Haberler

Hesabı Şarapla Sulandırmak

Muhammed Furkan Güneş

Muhammed Furkan Güneş

22.05.2024 01:51

Çok sevdiğim İranlı düşünür, sosyolog, yazar Ali Şeriati'nin bugüne ışık tutacak sert ama bir o kadar güzel bir sözü var:

"Hakkın ve Adaletin safında olmadıktan sonra, ister namazda ol ister içki sofrasında ne farkeder?"

İktidar ve muhalefet arasında bir şarap tartışmasıdır almış başını gidiyor. İstanbul Büyükşehir Belediye Başkanı Ekrem İmamoğlu, yanına 45'i gazeteci 73 kişiyi de alıp, 2027'de İstanbul'da düzenlenecek Avrupa Olimpiyat Oyunları'nın imza töreni için İtalya'nın başkenti Roma'ya gidince koptu kıyamet.

Eleştirenler haksız mı? Değiller elbette.
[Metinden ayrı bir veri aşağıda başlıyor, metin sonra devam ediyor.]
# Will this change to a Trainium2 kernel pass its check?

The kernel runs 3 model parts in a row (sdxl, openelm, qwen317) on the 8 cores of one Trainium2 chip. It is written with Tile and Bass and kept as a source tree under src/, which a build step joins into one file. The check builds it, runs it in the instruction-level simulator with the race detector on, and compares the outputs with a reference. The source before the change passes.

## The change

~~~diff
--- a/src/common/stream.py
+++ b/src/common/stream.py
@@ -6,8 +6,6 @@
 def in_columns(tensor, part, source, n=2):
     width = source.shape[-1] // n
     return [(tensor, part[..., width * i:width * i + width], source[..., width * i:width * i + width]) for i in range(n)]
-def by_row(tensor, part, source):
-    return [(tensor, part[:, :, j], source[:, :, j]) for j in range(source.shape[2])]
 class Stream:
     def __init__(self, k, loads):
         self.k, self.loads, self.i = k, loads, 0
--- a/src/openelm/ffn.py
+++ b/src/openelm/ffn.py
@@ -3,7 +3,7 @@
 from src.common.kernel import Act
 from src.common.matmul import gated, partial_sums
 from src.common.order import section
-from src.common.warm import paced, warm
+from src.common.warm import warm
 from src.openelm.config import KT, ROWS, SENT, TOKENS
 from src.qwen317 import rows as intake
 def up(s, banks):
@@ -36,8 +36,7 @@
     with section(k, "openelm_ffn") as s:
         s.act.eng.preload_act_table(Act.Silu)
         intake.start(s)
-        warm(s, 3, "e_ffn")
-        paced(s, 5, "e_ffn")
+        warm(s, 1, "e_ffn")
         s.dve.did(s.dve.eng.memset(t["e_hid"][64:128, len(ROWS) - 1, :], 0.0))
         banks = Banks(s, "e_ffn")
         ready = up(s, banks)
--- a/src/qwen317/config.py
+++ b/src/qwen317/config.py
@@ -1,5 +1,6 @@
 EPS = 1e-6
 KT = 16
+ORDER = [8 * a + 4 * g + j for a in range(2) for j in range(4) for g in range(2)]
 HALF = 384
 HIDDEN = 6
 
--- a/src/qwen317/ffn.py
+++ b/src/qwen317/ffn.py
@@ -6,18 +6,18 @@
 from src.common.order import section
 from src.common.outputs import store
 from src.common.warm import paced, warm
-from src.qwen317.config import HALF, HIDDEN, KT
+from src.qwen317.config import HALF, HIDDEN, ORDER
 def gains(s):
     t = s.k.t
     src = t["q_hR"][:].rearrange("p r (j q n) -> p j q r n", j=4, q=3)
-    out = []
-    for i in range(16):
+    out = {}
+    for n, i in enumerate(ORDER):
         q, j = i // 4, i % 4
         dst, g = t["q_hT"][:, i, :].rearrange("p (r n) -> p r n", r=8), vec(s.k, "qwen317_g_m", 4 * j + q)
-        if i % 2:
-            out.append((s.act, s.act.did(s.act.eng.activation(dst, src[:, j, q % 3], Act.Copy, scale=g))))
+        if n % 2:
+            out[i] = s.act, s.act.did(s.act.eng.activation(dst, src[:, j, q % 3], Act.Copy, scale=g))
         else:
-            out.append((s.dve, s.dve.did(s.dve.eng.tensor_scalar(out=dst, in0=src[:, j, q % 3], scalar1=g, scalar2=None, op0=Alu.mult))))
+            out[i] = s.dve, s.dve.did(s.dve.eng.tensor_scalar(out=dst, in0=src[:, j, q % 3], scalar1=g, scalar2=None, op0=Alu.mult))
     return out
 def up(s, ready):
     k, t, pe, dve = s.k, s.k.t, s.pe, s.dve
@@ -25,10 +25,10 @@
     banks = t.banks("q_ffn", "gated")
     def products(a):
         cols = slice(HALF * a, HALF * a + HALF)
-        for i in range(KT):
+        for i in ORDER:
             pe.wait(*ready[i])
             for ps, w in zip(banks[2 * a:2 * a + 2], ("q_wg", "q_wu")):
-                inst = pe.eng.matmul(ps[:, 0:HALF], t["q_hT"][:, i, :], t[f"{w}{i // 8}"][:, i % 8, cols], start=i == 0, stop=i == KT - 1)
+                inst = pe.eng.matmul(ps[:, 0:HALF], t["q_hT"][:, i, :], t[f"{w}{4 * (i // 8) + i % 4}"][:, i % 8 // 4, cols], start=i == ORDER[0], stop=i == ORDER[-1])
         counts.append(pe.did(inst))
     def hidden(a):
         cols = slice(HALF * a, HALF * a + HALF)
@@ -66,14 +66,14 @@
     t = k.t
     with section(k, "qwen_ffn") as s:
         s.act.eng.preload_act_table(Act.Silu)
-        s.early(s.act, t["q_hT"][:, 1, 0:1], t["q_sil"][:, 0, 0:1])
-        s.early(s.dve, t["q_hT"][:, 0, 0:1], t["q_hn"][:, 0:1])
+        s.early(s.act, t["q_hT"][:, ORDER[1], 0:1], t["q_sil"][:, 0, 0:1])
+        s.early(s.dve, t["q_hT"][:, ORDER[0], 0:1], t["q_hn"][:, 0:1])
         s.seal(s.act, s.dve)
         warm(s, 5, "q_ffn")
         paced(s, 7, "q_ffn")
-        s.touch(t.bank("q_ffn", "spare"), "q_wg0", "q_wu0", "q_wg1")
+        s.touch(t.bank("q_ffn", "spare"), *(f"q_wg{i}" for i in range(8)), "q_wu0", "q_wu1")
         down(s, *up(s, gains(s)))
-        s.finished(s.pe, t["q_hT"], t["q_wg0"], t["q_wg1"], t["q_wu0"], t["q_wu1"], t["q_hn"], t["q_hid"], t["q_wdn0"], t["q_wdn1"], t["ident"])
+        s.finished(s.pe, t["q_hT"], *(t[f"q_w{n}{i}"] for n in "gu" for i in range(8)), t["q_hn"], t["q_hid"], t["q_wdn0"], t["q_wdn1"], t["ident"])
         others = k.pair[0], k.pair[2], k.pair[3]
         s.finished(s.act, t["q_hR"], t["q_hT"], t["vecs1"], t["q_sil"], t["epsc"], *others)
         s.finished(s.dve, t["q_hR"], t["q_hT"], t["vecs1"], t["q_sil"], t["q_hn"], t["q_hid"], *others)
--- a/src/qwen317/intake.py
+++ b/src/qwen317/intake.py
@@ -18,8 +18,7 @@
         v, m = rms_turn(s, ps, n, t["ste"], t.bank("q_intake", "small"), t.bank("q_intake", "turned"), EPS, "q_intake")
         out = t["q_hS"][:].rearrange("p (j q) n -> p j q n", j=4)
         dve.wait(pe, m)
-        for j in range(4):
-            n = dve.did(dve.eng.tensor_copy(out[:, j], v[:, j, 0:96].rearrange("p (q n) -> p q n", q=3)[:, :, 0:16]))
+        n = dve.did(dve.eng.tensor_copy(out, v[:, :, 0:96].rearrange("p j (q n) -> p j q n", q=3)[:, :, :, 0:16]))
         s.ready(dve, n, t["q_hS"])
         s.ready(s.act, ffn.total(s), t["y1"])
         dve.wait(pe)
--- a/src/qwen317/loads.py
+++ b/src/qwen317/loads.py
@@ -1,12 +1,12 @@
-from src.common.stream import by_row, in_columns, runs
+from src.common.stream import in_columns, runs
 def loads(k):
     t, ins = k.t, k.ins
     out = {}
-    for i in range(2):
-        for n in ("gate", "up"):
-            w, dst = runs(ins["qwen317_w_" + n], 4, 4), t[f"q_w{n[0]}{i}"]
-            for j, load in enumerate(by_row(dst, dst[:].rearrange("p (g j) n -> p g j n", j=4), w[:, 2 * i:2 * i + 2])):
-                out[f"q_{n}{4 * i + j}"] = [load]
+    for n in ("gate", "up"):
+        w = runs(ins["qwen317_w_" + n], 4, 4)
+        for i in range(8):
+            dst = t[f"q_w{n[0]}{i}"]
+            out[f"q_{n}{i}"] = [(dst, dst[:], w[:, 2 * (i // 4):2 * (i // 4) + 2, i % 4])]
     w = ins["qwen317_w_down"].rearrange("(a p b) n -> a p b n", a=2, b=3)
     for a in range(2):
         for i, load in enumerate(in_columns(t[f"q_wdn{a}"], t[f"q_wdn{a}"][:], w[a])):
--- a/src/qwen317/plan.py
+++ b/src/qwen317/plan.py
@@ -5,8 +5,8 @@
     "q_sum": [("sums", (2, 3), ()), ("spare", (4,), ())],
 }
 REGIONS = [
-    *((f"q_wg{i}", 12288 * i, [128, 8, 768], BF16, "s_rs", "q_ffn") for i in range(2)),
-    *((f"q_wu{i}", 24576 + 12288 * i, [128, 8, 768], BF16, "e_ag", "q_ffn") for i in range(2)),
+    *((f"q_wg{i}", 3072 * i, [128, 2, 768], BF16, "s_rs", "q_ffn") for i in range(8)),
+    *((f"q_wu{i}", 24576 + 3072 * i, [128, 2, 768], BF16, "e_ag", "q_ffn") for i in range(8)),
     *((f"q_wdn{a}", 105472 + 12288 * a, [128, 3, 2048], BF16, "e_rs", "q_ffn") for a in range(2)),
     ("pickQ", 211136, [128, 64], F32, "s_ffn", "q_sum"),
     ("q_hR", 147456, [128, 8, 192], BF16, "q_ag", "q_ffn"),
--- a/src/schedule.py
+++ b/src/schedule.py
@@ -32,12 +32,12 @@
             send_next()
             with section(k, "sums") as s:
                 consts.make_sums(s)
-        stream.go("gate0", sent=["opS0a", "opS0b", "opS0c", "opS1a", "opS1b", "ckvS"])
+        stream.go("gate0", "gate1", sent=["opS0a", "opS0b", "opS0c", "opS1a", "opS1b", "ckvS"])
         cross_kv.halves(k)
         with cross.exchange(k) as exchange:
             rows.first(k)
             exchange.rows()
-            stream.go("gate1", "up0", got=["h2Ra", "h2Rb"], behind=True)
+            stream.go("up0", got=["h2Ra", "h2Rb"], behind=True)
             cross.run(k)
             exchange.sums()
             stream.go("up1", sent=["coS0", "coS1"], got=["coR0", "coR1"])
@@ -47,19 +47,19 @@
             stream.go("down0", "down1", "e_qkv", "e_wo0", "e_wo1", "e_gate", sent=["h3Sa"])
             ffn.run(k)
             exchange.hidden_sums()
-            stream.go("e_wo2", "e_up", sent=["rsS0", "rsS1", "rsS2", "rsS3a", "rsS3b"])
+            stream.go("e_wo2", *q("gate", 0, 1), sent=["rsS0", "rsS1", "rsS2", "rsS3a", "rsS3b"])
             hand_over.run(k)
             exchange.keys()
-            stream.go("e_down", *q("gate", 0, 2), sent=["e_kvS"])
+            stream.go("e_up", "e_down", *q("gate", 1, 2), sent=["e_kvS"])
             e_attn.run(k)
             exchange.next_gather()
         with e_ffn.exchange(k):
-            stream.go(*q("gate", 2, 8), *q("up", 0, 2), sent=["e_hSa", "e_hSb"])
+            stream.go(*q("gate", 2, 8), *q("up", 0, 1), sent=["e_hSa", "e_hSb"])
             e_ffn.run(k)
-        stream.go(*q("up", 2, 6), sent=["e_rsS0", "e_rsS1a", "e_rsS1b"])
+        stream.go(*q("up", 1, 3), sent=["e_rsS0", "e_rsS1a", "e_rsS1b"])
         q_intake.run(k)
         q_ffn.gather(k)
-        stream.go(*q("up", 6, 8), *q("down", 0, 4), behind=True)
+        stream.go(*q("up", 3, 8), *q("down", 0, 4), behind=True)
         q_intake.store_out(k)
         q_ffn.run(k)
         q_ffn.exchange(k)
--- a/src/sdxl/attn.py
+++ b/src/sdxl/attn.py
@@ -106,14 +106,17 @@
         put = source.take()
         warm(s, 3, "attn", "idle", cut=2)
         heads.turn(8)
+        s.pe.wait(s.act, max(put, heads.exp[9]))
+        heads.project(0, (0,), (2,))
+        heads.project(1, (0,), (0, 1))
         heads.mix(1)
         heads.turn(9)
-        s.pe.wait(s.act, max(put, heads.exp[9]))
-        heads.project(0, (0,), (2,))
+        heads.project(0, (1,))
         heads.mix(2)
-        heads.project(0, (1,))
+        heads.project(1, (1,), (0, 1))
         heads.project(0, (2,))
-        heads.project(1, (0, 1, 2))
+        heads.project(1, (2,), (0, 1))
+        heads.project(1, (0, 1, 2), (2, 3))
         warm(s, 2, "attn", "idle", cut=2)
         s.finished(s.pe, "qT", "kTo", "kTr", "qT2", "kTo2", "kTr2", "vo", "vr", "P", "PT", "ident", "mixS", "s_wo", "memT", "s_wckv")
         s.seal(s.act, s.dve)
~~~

Muhalefet yeri gelince, yok onun saati, yok bunun çantası, yok diğerinin makamı deyip israf konusunda iktidarı tefe koyunca iyi de iktidar, muhalefetin belediyenin bütçesinden, gazetecilere felekten bir gece yaşatmasını eleştirmesin mi eleştirecek elbette.

İBB'nin bütçesinden organize edilen bu seyahat için, THY'den Boein 737 uçağının kiralandığı söyleniyor. Bununla bitse iyi, 73 kişinin konakladığı Parco Dei Principi Grande Hotel'in bir gecelik ücreti ne kadar olsa beğenirsiniz? 110 bin TL.

Eleştirileri haklı görmüş, baltayı taşa vurduğunu anlamış olacak ki İmamoğlu, Cümlelerinin başında olağan bir şey olduğu mealindeki açıklamalarının akabinde çok da diretmeyip, "Etik kurallar üzerinden eleştirileri dinliyoruz. Bir eksiğimiz varsa bakarız, bir sonrakinde yapmayız ama ilk kez yapıyoruz" şeklindeki demeciyle de bir nevi pişmanlığını hissettirdi.

Gel Gelelim Cumhurbaşkanı Erdoğan'ın olaya ilişkin eleştirisinde "Belediyelerin görevi kamusal alanda içkiyi özendirici işler yapmak, gazetecileri özel uçaklar tutup şarap festivallerine götürmek değil, insanları alkol belasından uzak tutmaya çalışmak olmalıdır." Sözleriyle ve İmamoğlu'nun "Muhtemelen kendisine bilgi veren kim ise İtalya ve Roma deyince aklına şarap geliyordu, tahmin ediyorum, ya da akşamdan kalmaydı diyebiliriz." Şeklindeki cevabıyla başlayan polemik.

Cumhurbaşkanı haklı mı? Haklı. Ne alaka mealinde esprisiyle karşılık veren İmamoğlu da haklı gibi. Çünkü neden derseniz geziden şarapla ilgili bir paylaşım basına yansımış değil.

İtalya deyince hele bir de peşine Roma gelince akla şarap gelir mi? Gelir. Ama siyaset bu kadar zayıf çağrışımlar üzerine olmamalı derseniz, siz de haklısınız derim.

En başta sözünü alıntıladığım Ali Şeriati'nin dediği gibi, hakkın ve adaletin safında olmadıktan sonra hangi sofraya oturduğunuzun farkı yok.

Bana da sorarsanız, hak ve adalet arayışını şarapla sulandırmanın gereği yok.

Söz konusu organizasyonun iddia edilen toplam maliyeti için 15 milyon gibi bir para deniyor. Temel eleştiri bu seyahatte hangi sofraya oturulup ne içildiği değil, o sofranın hesabını milletin cebinden hangi yetki ve gerekçeyle kimin nasıl ve niçin ödediği olmalı. Bunun hesabı sorulmalı.

İtalya ve Roma çağrışımının şarap eleştirisiyle ancak ve ancak sorulacak o hesap sulandırılabilir.